Hace diez minutos me enteré de que mi papá murió. La llamó a mi  mujer la tía Isabel. Se descompensó mientras dormía y lo velan en su casa, le dijo. Le insistió que yo fuera, por mi hermana. Mi mujer me preguntó si preparaba un bolsito para ella y los nenes. Le dije que no, que venía sólo. La última vez que vi a mi papá fue antes que nacieran mis hijos. Mi mamá ya no estaba y ese día tuvimos una pelea. Fue hace 5 años y peleamos porque insistí en que saliéramos a comer afuera, yo invito dije. Él proponía que nos quedáramos en su casa y que cocinara mi hermana. Hasta que me dijo “como vos quieras”. Porque ya de grande no alargaba la discusión. Me decía eso y se callaba. Y le grité todo lo que se me ocurrió, manipulador, egoísta. Porque papá, cuando no hacía lo que quería,  pasaba el resto del día indiferente. Calmate, es una pavada –me dijo mi mujer. Vamos -le dije- y fui hacia la puerta. Mi hermana me corrió y me agarró de atrás. ¿Qué te pasa? Si vas a venir para esto mejor no vengas más –me dijo. Y yo le dije casi todo lo que pensaba. Casi todo y no volví, hasta hoy.

Bajo del taxi y toco el timbre esperando que salga la tía Isabel. Abre la puerta mi hermana. Me quedo inmóvil entre los pilares de la reja pegada a la vereda y ella viene rápido por el camino de piedras con los rosales a los costados, de siempre. Su cara brilla, está igual a mamá, su forma de caminar, su sonrisa. Me pregunto si ella lo sabe.
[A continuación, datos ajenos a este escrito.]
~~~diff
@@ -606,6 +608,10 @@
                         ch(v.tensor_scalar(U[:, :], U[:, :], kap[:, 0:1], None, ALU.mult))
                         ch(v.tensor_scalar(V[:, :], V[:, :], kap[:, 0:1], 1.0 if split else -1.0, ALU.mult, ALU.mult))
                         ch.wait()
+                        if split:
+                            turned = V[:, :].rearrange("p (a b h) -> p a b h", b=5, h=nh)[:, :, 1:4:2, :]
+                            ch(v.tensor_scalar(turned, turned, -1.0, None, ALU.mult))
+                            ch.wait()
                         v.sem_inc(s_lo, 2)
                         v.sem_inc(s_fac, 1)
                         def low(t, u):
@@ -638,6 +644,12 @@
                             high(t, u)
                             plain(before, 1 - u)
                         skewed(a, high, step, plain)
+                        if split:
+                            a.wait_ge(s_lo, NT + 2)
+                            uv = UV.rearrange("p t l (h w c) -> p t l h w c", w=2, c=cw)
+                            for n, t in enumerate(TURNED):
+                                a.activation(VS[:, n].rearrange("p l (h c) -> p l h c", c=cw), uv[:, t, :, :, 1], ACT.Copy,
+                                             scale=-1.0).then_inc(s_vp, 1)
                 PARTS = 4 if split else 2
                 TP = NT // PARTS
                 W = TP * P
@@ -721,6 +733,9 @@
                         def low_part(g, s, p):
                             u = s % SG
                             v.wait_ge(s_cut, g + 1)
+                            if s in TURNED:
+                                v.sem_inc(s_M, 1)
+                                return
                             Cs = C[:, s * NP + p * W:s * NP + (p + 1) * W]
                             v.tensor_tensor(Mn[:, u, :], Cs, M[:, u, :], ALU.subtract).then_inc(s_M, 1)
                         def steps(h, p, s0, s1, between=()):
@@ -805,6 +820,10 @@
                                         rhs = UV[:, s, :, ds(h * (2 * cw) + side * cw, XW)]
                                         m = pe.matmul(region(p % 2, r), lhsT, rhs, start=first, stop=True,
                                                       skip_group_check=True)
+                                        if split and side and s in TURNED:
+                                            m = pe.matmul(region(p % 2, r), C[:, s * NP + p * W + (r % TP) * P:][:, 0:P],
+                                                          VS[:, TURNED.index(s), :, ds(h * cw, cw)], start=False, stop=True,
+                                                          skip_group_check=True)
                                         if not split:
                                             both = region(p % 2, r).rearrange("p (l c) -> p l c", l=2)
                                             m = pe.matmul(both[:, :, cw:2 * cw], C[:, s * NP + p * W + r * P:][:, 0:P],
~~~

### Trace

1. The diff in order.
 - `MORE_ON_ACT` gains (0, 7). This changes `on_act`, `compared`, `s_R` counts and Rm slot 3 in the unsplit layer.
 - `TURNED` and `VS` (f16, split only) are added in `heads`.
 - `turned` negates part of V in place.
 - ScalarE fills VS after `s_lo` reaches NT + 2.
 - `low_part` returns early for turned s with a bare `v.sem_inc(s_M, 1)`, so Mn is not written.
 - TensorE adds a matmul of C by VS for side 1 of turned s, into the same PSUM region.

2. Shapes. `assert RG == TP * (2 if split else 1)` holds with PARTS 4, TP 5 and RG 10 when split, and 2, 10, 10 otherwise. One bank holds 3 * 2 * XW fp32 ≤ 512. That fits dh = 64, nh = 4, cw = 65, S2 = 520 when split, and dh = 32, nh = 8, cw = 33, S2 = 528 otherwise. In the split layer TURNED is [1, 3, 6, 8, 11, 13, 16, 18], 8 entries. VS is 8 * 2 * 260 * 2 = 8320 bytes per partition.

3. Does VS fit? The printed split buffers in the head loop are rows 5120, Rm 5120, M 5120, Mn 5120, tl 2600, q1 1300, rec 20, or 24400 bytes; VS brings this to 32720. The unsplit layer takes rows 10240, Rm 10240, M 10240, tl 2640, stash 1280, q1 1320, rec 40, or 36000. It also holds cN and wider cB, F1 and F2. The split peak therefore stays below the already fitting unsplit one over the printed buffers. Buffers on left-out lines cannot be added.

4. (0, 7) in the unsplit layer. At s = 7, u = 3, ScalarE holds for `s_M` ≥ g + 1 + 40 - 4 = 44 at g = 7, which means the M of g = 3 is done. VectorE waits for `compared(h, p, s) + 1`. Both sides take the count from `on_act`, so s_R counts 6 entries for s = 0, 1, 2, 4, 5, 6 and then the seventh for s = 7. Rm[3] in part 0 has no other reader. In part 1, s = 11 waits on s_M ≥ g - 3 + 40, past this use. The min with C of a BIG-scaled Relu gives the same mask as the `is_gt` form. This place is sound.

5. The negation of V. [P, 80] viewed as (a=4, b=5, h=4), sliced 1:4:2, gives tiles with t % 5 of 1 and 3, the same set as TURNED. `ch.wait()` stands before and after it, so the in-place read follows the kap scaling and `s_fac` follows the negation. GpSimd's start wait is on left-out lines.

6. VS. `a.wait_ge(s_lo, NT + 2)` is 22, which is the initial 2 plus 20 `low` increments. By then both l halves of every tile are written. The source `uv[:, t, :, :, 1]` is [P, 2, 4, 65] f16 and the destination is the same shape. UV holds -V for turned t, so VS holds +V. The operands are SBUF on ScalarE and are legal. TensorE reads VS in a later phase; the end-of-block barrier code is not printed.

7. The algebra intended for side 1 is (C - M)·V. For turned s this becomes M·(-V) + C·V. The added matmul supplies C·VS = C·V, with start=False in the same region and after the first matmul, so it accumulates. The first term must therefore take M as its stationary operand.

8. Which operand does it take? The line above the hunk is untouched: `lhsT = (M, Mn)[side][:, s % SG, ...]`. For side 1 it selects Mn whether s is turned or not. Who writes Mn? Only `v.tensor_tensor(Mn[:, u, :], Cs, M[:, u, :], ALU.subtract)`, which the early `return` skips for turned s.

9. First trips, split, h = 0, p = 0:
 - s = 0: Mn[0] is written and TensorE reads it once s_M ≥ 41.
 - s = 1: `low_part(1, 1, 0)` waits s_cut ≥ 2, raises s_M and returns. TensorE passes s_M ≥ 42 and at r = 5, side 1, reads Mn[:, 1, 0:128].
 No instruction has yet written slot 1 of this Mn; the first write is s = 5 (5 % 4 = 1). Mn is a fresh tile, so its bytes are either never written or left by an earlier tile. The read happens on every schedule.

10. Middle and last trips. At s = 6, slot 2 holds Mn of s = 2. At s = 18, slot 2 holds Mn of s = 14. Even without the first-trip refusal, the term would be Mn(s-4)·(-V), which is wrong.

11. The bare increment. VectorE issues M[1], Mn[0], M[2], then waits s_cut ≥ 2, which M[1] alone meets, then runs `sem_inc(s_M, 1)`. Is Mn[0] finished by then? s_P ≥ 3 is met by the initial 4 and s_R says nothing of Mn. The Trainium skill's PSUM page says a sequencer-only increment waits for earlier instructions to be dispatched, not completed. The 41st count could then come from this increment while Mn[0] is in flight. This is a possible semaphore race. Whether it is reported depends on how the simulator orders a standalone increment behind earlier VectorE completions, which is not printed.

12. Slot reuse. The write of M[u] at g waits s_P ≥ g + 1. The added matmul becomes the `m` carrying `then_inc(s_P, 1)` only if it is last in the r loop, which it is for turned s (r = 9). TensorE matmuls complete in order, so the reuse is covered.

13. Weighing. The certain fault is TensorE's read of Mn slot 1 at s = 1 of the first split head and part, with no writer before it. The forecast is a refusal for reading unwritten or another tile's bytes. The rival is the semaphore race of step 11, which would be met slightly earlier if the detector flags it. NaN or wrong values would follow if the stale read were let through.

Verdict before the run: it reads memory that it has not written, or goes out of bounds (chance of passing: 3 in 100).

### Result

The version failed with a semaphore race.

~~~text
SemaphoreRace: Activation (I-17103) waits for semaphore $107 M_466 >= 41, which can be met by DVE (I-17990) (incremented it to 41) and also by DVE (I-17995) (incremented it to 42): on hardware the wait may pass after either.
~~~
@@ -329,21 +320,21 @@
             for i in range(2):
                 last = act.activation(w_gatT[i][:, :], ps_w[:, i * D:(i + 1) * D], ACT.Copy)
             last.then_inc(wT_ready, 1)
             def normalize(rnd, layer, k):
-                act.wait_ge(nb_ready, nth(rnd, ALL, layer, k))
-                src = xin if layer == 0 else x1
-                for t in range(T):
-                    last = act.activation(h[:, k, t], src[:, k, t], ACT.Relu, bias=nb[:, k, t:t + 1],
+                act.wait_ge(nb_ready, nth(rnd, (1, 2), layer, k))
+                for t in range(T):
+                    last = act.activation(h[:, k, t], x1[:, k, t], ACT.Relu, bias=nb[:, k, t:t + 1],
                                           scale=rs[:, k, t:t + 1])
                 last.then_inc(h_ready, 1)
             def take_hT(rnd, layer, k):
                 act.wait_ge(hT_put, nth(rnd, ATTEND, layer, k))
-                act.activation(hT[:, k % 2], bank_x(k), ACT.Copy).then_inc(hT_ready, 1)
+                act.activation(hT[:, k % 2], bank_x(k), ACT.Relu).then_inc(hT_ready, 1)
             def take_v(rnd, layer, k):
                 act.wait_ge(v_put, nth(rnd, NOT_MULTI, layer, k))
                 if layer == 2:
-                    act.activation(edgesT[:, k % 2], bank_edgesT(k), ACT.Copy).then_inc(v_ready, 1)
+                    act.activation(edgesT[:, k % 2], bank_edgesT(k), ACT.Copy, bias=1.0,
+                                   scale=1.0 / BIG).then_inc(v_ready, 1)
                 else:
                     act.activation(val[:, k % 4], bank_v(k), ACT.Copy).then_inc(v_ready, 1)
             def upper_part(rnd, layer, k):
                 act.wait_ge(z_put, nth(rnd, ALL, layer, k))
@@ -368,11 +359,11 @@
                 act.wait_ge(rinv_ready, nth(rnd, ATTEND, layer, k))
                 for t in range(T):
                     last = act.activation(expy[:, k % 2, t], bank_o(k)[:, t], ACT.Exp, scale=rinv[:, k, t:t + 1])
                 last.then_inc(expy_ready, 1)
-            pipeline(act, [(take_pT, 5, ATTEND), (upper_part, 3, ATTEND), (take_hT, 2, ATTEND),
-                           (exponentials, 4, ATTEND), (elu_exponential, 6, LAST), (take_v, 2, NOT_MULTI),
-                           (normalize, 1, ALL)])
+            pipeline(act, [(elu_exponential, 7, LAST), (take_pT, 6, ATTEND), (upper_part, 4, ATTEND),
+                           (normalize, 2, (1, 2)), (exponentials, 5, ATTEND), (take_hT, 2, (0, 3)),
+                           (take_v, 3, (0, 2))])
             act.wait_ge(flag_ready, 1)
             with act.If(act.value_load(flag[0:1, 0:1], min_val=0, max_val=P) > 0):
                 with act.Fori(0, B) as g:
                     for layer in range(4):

-Hola  me dice en voz baja y me aprieta el pecho contra el suyo y sus lágrimas y mocos me mojan el cuello. ¿Cómo estuvo el viaje? ¿Viniste sólo? Quería conocer a los nenes. Se quedaron en casa, no pudieron venir, el trabajo, el colegio  -respondo. ¿Qué sol no? Es importante que una casa reciba el sol del este a la mañana, sale detrás de las vías decía, ¿te acordás? -me pregunta mientras entramos.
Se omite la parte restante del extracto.